Oportunidades para regularizar débitos em dívidas até R$ 45 milhões
TAX ALERT
12 jun. 20264 min leitura
Em 1º de junho de 2026, a Procuradoria Geral da Fazenda Nacional (PGFN) publicou o Edital nº 6/2026 no Diário Oficial da União, criando oportunidades para regularização de débitos inscritos em dívida ativa da União.
A medida permite a adesão a propostas de transação tributária com condições facilitadas, incluindo:
descontos de até 100% sobre juros, multas e encargos legais; e
possibilidade de parcelamento de até 145 meses, dependendo da modalidade.

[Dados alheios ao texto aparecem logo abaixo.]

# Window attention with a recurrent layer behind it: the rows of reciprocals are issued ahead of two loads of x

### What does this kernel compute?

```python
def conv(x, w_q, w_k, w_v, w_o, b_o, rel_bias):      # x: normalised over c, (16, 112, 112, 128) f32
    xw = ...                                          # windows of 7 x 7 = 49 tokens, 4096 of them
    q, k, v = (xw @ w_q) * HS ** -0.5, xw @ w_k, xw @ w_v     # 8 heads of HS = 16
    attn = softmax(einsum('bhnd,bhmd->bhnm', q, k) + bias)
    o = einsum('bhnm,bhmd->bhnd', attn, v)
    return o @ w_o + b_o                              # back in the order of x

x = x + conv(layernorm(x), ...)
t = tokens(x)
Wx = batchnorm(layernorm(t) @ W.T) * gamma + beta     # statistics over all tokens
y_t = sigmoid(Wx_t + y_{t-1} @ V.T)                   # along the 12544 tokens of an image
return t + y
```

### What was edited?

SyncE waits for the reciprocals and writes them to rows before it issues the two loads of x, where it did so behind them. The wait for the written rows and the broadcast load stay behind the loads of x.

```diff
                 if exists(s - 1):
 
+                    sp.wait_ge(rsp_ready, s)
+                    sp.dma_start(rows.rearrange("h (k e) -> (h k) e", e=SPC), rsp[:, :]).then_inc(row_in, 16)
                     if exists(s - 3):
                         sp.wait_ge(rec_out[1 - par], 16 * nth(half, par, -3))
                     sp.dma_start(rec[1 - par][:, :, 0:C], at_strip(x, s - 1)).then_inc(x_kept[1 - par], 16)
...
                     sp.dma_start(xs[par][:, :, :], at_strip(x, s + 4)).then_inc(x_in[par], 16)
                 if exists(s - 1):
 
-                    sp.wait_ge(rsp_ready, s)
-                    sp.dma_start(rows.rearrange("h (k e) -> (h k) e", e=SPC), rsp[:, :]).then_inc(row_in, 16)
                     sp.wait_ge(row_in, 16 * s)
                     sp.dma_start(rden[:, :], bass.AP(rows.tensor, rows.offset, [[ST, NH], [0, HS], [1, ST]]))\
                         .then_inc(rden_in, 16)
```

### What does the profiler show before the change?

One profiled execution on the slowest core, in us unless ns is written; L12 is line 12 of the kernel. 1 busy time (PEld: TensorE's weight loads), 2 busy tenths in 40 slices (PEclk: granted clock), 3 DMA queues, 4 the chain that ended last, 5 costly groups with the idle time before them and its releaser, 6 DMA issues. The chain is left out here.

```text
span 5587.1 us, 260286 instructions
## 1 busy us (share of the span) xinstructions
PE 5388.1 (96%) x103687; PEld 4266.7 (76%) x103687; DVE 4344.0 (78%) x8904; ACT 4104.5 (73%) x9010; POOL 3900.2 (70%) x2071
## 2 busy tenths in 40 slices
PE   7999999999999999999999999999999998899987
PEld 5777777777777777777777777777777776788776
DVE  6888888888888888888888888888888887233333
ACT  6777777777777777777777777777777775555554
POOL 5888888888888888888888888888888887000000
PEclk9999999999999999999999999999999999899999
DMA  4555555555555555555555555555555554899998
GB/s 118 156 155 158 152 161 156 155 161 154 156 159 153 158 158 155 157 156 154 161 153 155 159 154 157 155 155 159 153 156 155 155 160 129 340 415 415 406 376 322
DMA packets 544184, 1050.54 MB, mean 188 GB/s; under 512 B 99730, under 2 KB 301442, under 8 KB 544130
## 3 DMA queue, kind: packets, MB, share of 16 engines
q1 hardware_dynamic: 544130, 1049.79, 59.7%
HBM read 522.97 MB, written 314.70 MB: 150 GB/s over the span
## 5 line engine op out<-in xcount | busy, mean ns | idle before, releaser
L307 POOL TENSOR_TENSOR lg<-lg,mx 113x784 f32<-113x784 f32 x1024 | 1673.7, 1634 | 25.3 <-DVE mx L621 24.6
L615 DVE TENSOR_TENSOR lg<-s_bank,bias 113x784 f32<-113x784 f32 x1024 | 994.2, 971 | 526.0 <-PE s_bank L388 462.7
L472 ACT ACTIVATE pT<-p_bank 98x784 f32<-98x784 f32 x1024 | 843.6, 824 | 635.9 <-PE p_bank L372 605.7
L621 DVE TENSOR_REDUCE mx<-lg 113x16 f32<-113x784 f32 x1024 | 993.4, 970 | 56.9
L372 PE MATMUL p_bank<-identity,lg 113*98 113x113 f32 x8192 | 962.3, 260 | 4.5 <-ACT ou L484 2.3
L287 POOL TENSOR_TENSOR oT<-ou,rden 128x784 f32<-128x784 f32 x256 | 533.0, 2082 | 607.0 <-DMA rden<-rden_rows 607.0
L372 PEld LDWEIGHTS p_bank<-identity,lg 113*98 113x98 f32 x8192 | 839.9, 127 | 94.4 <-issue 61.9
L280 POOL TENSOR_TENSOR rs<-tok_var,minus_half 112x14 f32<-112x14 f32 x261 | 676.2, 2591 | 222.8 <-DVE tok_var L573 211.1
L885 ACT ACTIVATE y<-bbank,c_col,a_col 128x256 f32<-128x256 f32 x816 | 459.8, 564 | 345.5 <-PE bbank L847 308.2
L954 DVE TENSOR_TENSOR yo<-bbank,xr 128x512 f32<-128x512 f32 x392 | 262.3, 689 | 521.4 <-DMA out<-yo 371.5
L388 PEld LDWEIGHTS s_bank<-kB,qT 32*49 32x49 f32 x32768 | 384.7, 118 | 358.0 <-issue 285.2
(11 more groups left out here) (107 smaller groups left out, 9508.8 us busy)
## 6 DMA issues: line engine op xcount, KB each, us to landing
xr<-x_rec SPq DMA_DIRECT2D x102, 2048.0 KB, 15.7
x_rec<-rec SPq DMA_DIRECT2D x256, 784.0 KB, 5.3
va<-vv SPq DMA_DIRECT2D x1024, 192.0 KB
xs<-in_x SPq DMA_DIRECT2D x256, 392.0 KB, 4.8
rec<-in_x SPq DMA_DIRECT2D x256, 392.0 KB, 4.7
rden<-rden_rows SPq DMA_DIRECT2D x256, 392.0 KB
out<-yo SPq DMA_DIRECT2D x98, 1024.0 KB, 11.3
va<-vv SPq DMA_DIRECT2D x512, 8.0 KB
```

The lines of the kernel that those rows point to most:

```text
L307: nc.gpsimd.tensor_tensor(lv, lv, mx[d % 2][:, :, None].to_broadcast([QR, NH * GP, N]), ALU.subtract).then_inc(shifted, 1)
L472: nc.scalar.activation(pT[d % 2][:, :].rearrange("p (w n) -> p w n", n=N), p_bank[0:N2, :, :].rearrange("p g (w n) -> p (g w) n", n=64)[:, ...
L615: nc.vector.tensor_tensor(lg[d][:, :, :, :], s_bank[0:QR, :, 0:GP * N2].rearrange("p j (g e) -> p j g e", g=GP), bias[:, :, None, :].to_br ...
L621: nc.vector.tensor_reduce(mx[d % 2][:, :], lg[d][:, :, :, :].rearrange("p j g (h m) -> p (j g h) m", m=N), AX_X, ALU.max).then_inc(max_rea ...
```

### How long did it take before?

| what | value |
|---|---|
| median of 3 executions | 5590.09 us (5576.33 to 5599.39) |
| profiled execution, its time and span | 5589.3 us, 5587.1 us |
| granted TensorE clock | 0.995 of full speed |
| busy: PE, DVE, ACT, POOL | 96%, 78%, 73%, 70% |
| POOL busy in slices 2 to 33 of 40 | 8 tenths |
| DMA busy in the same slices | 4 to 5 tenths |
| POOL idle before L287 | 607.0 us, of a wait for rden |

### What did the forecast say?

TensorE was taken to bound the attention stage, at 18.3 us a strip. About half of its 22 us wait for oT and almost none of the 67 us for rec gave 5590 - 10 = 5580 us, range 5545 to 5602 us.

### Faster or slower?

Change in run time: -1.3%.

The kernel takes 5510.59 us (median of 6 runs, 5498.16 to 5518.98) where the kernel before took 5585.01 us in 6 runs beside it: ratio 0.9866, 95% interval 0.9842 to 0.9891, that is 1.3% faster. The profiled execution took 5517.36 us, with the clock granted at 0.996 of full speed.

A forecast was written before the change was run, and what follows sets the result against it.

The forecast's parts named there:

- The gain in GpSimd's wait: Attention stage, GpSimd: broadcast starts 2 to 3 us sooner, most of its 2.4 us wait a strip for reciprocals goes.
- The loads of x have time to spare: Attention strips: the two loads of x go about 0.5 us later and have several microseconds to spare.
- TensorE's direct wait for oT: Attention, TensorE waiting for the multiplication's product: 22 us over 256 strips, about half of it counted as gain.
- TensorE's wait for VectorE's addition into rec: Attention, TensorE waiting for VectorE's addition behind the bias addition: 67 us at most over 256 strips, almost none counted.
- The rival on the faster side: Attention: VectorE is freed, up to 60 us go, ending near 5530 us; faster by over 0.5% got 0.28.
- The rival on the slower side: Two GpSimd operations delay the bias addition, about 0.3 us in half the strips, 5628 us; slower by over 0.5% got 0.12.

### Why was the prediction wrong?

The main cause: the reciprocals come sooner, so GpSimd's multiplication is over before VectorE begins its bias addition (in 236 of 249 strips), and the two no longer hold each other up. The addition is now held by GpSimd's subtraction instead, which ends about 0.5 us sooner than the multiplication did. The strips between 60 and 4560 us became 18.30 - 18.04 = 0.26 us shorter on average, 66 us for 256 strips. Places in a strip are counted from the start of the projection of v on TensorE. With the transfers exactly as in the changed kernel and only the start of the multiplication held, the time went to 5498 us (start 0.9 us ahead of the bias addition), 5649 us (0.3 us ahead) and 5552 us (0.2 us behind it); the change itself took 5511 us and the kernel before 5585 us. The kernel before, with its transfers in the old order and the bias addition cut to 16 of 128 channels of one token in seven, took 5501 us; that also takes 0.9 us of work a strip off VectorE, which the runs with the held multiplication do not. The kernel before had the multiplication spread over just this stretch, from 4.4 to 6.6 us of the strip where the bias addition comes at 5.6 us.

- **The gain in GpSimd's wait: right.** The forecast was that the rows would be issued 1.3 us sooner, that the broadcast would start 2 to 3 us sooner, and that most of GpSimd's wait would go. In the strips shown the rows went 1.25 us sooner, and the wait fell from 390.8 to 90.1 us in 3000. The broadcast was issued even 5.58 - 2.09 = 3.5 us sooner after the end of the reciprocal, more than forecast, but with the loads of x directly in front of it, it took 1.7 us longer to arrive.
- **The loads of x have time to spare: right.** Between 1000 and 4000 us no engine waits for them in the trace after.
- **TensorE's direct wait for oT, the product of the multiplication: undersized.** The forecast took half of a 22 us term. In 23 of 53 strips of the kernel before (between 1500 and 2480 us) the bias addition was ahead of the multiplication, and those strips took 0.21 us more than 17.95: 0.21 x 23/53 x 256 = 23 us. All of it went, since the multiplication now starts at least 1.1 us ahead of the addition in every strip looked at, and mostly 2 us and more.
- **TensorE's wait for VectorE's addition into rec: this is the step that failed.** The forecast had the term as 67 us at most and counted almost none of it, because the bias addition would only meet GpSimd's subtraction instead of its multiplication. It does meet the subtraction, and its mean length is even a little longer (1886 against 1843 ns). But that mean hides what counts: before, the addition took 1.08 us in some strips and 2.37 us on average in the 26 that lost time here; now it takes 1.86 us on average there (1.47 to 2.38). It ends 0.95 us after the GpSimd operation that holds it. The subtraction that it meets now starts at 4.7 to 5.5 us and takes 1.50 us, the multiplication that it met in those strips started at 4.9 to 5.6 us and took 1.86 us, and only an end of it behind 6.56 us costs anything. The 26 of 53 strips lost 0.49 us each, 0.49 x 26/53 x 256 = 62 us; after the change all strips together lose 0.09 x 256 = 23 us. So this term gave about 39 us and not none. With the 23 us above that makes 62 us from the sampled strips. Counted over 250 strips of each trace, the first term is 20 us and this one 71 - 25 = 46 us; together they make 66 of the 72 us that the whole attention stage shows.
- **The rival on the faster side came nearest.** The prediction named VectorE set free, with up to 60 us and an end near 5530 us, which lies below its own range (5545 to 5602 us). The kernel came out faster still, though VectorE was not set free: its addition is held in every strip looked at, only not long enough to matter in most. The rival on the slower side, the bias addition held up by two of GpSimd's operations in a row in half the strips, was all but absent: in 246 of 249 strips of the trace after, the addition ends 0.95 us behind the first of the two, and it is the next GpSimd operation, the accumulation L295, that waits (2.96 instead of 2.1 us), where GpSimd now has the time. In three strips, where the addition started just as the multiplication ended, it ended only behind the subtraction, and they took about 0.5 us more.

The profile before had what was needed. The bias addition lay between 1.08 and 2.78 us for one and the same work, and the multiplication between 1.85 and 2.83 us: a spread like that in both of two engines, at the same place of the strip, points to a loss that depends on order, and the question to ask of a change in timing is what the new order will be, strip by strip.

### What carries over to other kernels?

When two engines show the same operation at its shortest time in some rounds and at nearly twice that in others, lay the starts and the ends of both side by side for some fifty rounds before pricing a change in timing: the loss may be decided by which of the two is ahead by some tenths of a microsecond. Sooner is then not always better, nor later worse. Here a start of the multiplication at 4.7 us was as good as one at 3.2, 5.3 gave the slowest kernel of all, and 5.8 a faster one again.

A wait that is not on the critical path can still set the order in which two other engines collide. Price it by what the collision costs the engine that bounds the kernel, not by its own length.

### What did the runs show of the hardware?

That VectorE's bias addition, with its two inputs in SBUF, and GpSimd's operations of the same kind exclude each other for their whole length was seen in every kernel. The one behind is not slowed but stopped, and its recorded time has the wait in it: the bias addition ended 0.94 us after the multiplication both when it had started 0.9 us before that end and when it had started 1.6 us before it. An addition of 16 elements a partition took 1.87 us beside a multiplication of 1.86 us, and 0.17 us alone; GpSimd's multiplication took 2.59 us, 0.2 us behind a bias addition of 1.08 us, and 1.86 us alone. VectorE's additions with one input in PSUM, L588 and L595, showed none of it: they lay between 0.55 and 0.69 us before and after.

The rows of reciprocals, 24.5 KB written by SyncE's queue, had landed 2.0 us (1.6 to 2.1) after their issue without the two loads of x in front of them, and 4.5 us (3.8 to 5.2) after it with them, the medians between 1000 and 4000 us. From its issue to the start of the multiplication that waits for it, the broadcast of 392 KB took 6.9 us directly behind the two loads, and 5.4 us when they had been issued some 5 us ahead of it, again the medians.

A adesão pode ser realizada até 30 de setembro de 2026, exclusivamente pela plataforma Regularize, e está disponível para pessoas físicas e jurídicas com débitos de até R$ 45 milhões, inscritos em dívida ativa da União, de natureza tributária ou não tributária.
Modalidades de transação disponíveis
O edital prevê quatro modalidades de transação tributária:
Transação conforme a capacidade de pagamento;
Transação de débitos considerados irrecuperáveis;
Transação de inscrições garantidas por seguro garantia ou carta fiança; e
Transação de pequeno valor
Essa estrutura reforça a estratégia da PGFN de estimular a regularização fiscal por meio de condições que conciliam a capacidade de pagamento do devedor com o interesse público na recuperação de créditos.
Impactos para empresas
Ao oferecer descontos relevantes e prazos dilatados para quitação, o programa pode gerar efeitos positivos relevantes para as organizações, como:
redução da pressão sobre o fluxo de caixa;
gestão financeira mais equilibrada no curto e médio prazo;
continuidade das operações e manutenção de empregos;
redução do contencioso tributário; e
contribuição para o incremento da arrecadação federal.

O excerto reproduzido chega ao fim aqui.